Digital Onboarding and Fraud Prevention
With technologies such as Video KYC, Aadhaar e-KYC, and digital document collection, the whole loan disbursal process can be made easier. Also, vast database connectivity like CIBIL, Central KYC Records Registry (CKYCRR), UTI Infrastructure Technology and Services Limited (UTIITSL) for PAN Data, and Goods and Services Tax Network (GSTN) can facilitate real-time borrower identification verification, background checks, fraud risk assessment, and onboarding time reduction from days to minutes.
High-level APIs utilize pattern recognition, deploy Machine Learning (ML), and behavior analysis to detect suspicious activity early in the transaction lifecycle. With additional biometric authentication verifies that only legitimate borrowers to access and utilize their accounts, while improving security and establishing privacy.
Regulatory Compliance Challenges
The lenders have to comply with a vast and changing set of rules, ranging from complying with RBI mandates such as Digital Lending Guidelines 2025 to ensuring data privacy and adhering to consumer protection laws. Through manual record-keeping and nonstandard loan audit trails, and makes adherence to rules becomes resource-consuming and susceptible to breakdowns in systems, inviting penalties and reputational loss to financial service firms.
RegTech (Regulatory Technology) tools
These are custom-built tools that are made to assist financial institutions in reporting, tracking, and regulatory compliance with ease. The digital lending solution also offers auto-reporting to the RBI and Financial Intelligence Unit (FIU-IND), ongoing checks for compliance with data privacy, such as the Digital Personal Data Protection (DPDP) Act, and generates an end-to-end audit trail for every lending activity so that it is easy to inspect.
The Road Ahead
To continue the momentum that technology has infused into India’s lending landscape, increased partnership among public financial institutions and private sector players is needed. With growing API frameworks enabling easy integration with government and financial databases, strategic partnerships will ensure shorter innovation cycles, while ensuring regulatory checks and standardization across all processes
Another no less significant consideration is the necessity of developing digital literacy and understanding of financial terms among borrowers, particularly in the underserved or rural segments. While online lending platforms have broadened access to credit, most first-time borrowers are not aware of loan conditions and terms. Financial literacy programs that lenders, regulators, or fintechs start will be crucial in reducing borrowing and defaults.

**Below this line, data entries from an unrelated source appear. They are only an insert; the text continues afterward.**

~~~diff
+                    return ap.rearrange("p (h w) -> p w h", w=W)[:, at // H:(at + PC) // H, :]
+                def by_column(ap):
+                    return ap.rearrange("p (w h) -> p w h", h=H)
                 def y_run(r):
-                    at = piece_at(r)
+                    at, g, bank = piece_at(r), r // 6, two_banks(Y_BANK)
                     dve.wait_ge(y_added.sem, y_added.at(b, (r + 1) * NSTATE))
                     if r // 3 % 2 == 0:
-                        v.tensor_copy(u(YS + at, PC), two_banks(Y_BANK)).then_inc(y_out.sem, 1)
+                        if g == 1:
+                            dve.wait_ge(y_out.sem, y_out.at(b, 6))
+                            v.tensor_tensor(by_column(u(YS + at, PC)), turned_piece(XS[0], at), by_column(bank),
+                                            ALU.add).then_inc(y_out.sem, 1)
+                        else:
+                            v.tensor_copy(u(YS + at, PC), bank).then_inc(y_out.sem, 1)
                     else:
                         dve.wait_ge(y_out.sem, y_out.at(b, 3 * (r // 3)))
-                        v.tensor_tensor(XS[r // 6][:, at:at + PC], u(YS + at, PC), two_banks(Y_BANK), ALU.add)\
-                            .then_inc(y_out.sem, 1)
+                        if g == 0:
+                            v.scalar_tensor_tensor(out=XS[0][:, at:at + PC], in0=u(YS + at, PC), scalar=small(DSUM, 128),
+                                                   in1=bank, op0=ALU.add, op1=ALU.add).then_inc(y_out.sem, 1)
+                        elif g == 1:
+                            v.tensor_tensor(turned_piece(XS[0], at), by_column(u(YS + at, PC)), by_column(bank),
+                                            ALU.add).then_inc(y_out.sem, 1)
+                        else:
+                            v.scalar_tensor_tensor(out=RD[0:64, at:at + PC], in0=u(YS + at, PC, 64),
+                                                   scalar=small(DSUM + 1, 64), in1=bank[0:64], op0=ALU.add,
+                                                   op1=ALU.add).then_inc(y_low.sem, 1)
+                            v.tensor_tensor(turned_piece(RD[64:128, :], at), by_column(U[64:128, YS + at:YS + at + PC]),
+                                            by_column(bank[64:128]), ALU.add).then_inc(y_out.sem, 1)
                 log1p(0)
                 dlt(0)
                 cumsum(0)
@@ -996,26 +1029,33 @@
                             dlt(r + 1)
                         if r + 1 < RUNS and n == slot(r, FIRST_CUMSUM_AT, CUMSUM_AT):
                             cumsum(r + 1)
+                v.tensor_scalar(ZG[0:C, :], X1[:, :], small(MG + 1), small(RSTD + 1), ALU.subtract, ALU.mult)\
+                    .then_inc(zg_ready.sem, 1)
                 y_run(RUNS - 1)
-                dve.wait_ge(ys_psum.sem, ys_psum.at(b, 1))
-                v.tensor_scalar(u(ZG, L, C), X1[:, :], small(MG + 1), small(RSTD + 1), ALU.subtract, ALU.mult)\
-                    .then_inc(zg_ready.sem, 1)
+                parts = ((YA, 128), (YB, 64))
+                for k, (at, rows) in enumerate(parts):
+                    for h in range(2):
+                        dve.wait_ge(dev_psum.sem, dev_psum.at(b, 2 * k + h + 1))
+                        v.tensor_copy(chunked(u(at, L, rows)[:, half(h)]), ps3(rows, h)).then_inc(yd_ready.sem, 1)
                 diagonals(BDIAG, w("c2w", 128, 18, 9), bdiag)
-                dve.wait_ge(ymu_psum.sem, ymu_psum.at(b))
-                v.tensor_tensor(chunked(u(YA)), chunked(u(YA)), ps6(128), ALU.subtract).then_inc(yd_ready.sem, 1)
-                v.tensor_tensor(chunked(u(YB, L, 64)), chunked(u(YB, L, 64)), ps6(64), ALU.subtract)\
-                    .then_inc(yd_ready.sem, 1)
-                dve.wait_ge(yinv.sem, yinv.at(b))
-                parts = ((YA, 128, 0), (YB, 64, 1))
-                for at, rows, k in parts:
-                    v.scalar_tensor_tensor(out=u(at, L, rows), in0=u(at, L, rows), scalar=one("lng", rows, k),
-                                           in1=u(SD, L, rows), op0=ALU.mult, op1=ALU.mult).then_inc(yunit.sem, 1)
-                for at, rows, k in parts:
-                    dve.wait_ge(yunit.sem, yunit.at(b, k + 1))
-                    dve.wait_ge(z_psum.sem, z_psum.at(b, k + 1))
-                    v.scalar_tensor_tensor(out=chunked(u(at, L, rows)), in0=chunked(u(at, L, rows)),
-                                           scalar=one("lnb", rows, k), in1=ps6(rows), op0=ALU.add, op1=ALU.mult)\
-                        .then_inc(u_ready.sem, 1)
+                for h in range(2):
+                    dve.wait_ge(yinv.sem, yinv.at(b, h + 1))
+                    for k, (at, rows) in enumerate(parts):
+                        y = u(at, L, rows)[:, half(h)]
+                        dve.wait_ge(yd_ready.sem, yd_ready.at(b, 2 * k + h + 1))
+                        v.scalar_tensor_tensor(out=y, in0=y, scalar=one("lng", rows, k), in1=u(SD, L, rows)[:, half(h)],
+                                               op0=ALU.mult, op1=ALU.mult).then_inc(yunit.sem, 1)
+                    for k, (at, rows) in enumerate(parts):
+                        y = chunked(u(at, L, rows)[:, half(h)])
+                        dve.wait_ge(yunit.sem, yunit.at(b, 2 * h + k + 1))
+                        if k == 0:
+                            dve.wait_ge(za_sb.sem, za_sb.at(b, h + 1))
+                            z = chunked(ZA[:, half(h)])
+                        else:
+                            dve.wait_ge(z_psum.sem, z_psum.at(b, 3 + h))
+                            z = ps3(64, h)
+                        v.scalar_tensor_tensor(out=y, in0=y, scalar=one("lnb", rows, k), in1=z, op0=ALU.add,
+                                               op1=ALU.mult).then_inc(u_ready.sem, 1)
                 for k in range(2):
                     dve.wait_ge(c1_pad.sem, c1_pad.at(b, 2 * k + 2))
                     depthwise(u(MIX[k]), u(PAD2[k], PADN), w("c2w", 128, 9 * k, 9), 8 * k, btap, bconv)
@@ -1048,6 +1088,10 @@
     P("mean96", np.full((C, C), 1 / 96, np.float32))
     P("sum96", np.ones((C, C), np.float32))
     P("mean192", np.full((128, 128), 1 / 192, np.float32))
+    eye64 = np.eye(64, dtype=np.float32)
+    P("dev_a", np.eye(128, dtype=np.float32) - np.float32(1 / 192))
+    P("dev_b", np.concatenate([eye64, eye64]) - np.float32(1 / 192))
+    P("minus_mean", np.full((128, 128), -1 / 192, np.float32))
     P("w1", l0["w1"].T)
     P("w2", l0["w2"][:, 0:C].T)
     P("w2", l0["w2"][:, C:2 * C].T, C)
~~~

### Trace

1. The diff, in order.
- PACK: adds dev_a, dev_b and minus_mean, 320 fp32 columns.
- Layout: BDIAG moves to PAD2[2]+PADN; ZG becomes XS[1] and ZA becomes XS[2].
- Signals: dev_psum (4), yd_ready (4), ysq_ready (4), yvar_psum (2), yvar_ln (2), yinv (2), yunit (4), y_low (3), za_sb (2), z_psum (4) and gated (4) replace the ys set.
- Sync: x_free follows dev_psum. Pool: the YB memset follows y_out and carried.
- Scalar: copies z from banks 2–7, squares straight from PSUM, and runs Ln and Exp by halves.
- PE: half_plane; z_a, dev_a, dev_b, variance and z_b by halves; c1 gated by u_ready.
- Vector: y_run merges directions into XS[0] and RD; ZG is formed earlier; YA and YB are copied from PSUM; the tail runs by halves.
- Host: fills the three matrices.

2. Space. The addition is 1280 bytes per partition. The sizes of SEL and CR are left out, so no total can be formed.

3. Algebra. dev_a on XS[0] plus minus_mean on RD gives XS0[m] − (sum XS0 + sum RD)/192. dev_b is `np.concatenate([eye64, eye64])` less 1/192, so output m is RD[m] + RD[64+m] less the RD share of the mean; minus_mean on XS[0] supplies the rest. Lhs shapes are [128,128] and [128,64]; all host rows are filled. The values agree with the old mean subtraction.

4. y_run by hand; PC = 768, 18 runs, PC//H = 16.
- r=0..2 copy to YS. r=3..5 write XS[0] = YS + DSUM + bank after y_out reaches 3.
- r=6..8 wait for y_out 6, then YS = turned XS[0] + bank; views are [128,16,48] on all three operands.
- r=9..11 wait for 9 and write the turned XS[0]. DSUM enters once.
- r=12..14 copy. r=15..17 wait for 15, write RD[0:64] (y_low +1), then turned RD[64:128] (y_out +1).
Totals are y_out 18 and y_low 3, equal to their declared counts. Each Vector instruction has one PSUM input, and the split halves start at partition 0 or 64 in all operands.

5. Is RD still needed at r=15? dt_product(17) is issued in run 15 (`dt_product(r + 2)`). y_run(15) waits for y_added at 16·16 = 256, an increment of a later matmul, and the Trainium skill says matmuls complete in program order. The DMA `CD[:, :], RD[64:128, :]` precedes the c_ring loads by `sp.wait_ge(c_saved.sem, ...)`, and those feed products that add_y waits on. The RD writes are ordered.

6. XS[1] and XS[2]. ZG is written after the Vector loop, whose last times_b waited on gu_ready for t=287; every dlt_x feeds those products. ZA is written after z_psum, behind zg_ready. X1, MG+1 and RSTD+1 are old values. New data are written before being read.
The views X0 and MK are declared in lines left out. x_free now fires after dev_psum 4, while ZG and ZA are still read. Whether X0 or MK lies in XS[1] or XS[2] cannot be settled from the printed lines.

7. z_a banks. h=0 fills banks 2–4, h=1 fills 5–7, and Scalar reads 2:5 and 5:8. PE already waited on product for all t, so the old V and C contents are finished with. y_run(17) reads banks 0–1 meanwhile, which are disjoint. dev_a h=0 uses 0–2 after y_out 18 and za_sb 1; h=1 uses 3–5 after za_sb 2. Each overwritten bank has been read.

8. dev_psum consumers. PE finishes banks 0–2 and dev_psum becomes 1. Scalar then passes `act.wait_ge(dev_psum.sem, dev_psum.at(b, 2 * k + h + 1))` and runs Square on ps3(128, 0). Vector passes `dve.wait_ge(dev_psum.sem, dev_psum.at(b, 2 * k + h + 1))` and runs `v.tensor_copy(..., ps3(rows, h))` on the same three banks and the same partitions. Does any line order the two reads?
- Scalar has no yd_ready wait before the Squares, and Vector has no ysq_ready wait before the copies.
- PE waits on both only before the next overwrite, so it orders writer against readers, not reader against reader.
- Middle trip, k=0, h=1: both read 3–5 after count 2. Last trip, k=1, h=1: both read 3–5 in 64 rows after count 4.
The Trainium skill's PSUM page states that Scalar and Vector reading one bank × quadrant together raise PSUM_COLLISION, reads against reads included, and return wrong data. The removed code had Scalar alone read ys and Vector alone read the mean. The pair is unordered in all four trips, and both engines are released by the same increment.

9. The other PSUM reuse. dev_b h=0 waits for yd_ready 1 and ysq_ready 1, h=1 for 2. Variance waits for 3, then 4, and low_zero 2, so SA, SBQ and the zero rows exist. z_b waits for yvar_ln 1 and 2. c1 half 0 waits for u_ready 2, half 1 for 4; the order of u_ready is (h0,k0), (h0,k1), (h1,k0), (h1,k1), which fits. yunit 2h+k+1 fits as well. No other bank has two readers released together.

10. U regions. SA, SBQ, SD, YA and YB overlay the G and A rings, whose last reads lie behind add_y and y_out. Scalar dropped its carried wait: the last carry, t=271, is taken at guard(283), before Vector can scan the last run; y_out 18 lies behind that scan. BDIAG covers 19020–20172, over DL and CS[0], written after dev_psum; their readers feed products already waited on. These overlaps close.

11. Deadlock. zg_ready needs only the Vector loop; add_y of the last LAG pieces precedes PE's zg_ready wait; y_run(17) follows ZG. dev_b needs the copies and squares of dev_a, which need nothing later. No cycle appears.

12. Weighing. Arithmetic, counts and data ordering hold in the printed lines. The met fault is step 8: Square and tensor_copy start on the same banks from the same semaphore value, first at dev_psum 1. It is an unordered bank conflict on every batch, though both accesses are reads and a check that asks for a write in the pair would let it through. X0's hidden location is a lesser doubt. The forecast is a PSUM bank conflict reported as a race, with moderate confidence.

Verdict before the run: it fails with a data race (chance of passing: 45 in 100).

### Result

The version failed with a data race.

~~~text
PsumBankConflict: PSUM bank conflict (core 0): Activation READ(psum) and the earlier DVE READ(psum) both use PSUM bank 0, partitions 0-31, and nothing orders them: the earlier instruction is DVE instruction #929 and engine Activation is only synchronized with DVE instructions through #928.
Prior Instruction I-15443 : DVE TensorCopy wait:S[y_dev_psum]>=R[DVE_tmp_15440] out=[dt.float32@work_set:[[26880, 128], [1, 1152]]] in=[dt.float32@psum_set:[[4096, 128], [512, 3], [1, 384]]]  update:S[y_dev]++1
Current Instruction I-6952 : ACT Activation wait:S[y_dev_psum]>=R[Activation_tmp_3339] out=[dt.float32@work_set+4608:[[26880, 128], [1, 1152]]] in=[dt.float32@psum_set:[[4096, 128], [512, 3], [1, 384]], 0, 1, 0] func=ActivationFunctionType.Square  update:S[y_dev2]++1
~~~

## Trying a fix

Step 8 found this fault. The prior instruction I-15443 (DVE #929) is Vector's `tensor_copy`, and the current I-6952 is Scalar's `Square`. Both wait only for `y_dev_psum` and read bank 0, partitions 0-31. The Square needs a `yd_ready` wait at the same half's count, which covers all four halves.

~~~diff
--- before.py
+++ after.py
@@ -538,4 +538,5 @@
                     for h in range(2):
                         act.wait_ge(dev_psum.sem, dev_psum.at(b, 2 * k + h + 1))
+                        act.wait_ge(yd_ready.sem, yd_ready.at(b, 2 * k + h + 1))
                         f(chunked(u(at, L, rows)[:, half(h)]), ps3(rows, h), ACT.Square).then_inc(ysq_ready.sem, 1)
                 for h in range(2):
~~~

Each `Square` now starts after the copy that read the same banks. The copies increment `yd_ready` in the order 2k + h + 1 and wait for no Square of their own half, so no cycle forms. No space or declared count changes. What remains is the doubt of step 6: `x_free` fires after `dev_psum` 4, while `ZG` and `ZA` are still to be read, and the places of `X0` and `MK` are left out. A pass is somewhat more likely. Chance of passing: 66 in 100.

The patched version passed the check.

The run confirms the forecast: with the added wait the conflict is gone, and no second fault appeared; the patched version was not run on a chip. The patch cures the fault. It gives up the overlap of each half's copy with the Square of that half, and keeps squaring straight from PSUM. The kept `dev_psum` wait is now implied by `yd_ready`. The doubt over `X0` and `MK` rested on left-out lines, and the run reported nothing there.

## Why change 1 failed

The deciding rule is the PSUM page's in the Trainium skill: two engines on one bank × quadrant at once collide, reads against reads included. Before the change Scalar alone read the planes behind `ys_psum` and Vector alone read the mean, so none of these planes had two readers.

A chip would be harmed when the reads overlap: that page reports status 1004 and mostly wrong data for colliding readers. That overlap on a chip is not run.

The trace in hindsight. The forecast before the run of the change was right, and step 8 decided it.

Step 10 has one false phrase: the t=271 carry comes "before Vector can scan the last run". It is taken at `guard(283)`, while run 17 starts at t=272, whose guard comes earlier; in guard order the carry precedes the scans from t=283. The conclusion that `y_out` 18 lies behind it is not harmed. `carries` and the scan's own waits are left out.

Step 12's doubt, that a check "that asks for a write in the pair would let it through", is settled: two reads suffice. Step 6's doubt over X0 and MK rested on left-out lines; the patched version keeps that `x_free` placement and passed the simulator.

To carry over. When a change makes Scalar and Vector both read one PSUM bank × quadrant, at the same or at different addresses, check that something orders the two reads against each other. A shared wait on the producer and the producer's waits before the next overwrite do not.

As Artificial Intelligence (AI) and automation grow in importance to lending operations, there needs to be an appropriate balance between human discretion and software efficiency. A combined strategy has the potential to build borrower confidence and preserve standards, and ensure transparency.
With innovation further establishing itself in financial services, India’s lending industry is looking towards a brighter, more resilient future where technology is an integral support beam for financial practices done more ethically and sustainably for the benefit of institutions as well as borrowers.